■ INPUT DATA:
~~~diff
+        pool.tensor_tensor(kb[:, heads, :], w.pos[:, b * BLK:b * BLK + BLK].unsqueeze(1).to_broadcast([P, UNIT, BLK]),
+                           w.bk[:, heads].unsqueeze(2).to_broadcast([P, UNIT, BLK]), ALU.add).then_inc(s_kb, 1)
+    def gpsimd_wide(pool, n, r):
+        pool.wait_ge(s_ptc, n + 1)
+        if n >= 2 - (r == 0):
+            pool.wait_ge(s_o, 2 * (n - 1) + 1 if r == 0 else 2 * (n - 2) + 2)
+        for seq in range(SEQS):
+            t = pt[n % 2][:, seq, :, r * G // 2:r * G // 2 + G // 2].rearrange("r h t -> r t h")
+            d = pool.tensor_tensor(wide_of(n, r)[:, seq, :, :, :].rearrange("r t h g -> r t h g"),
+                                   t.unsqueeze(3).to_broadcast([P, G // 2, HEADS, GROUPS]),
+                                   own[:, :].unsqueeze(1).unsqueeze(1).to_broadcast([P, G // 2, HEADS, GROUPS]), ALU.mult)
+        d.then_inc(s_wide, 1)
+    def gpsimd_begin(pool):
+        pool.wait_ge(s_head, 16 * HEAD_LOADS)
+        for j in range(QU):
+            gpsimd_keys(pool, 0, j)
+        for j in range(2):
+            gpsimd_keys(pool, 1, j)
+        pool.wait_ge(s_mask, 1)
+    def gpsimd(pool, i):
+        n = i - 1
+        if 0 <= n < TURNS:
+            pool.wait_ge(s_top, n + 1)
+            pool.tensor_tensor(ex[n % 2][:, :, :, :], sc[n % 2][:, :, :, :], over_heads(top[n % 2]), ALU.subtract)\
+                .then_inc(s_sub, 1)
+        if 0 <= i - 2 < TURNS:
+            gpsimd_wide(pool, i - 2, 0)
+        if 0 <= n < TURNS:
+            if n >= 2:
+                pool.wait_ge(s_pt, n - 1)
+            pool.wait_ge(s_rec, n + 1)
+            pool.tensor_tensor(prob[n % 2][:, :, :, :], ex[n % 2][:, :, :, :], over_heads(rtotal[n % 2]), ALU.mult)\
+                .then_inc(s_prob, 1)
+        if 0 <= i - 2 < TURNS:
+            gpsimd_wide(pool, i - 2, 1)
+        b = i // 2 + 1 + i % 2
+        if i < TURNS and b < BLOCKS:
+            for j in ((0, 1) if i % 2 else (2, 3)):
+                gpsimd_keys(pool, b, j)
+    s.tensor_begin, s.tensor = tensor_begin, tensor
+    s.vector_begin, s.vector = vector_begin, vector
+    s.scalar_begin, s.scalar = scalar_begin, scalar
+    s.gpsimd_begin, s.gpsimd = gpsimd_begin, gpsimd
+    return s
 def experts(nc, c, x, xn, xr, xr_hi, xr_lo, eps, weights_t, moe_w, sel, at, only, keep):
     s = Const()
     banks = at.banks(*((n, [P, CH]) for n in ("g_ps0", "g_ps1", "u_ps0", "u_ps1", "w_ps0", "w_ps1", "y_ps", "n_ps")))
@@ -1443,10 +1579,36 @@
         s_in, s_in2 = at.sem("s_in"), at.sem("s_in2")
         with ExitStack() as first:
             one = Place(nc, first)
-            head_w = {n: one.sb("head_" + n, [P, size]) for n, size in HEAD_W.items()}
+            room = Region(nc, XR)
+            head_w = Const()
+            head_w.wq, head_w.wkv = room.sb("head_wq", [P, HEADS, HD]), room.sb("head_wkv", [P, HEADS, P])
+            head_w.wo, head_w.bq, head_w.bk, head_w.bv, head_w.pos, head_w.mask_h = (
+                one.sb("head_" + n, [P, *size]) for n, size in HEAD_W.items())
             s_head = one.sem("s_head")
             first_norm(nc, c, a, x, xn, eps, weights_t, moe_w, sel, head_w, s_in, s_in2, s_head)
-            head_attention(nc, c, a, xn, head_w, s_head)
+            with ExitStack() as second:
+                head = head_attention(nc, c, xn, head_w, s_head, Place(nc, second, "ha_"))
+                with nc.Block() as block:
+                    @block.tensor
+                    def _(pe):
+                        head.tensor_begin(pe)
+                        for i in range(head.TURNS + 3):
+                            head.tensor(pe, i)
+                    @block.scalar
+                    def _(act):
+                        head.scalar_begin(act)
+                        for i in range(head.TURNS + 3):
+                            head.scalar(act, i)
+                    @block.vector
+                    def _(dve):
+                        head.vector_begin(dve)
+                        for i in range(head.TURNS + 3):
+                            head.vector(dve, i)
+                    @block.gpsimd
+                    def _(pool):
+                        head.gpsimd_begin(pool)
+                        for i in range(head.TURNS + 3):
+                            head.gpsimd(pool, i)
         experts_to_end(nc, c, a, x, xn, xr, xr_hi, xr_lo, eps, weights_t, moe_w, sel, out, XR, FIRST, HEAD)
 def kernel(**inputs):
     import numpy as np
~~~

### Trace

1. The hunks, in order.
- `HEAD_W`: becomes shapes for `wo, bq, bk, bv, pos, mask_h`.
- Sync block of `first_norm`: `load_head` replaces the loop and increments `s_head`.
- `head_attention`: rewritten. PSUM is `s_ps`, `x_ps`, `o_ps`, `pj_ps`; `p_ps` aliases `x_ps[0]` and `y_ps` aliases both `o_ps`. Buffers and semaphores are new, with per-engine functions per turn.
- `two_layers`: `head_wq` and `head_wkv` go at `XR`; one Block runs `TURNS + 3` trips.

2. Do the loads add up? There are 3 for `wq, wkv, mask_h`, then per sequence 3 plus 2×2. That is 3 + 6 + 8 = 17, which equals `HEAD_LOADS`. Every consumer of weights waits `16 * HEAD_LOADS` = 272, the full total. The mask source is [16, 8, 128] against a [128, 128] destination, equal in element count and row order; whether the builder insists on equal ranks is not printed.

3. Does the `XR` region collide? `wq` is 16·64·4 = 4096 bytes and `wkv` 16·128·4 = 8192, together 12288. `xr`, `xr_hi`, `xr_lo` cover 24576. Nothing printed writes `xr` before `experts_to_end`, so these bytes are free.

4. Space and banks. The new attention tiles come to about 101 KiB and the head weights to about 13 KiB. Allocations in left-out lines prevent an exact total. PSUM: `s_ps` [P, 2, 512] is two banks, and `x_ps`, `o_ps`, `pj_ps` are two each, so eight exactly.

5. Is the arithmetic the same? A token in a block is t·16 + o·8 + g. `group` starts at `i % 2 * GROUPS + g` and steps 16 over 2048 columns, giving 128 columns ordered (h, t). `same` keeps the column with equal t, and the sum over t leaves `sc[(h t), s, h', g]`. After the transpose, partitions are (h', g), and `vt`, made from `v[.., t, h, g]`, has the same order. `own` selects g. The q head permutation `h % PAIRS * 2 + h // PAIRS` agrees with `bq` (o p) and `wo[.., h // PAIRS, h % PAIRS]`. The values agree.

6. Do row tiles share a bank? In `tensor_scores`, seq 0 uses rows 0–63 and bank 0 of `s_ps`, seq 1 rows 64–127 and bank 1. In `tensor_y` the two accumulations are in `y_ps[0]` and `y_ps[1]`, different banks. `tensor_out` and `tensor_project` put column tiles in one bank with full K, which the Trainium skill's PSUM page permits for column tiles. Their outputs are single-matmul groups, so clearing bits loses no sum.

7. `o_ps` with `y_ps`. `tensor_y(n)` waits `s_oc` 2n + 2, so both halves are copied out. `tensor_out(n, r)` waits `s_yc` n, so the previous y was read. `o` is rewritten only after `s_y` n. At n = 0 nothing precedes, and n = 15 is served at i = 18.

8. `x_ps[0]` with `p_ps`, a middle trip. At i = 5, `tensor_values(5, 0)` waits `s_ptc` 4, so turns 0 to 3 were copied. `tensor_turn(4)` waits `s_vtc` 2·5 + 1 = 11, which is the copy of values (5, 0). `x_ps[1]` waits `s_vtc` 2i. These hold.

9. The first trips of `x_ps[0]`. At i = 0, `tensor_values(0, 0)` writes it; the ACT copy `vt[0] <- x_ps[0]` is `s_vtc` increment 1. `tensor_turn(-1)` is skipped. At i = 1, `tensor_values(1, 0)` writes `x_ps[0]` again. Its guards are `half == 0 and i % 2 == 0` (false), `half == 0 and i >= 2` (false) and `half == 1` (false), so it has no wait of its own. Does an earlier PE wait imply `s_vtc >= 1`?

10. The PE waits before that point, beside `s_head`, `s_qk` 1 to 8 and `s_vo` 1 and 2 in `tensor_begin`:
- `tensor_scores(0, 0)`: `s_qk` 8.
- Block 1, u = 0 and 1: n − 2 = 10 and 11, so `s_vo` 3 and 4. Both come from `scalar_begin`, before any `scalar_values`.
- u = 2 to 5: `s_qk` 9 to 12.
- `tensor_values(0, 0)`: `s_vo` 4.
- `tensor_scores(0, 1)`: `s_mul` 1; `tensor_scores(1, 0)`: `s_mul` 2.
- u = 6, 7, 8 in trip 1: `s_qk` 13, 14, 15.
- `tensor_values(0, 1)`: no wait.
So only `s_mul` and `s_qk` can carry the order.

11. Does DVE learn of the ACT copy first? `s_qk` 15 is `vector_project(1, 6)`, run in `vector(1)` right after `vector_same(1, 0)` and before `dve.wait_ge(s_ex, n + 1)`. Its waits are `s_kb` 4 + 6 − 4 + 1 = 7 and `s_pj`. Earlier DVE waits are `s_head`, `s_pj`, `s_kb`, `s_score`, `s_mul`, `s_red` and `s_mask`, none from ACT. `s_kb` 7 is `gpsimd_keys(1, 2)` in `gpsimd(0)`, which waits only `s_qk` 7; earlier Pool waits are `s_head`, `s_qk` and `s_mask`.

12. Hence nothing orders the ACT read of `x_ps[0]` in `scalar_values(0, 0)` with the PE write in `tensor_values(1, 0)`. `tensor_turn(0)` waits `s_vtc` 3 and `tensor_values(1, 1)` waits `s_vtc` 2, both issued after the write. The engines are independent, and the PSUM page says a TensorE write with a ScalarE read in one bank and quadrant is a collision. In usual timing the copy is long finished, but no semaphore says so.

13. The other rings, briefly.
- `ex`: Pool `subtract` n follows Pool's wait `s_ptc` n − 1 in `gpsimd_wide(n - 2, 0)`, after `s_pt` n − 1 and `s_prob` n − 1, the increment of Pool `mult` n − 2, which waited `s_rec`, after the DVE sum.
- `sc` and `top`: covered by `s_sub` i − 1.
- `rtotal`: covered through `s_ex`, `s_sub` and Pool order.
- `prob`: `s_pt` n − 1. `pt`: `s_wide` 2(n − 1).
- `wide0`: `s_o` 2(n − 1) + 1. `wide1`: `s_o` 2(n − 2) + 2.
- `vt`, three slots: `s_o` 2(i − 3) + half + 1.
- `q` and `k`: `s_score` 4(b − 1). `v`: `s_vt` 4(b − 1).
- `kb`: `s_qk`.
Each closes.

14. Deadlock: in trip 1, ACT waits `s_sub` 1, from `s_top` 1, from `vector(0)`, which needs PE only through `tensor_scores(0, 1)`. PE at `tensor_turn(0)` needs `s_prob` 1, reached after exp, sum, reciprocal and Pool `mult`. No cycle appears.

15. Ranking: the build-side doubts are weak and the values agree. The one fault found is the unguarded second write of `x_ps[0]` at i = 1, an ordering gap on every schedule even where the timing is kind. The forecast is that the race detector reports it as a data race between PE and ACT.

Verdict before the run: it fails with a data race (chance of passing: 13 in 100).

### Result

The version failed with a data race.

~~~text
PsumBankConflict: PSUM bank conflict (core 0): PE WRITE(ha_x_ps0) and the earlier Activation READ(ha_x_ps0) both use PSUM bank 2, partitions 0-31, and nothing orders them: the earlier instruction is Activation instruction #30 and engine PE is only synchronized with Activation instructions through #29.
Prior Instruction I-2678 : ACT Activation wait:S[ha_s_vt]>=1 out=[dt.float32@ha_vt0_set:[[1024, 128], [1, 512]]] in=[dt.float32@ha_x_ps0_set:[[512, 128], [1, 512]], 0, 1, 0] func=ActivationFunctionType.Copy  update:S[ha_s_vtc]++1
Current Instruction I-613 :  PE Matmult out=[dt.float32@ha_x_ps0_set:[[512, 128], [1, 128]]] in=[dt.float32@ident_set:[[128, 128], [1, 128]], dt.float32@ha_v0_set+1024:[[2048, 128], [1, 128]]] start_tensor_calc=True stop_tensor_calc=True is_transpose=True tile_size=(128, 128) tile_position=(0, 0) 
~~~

■ ABOUT THIS EXERCISE: Search the entries for the word "Activation" and copy every line that has it.

■ FINISHED EXERCISE:
PsumBankConflict: PSUM bank conflict (core 0): PE WRITE(ha_x_ps0) and the earlier Activation READ(ha_x_ps0) both use PSUM bank 2, partitions 0-31, and nothing orders them: the earlier instruction is Activation instruction #30 and engine PE is only synchronized with Activation instructions through #29.
Prior Instruction I-2678 : ACT Activation wait:S[ha_s_vt]>=1 out=[dt.float32@ha_vt0_set:[[1024, 128], [1, 512]]] in=[dt.float32@ha_x_ps0_set:[[512, 128], [1, 512]], 0, 1, 0] func=ActivationFunctionType.Copy  update:S[ha_s_vtc]++1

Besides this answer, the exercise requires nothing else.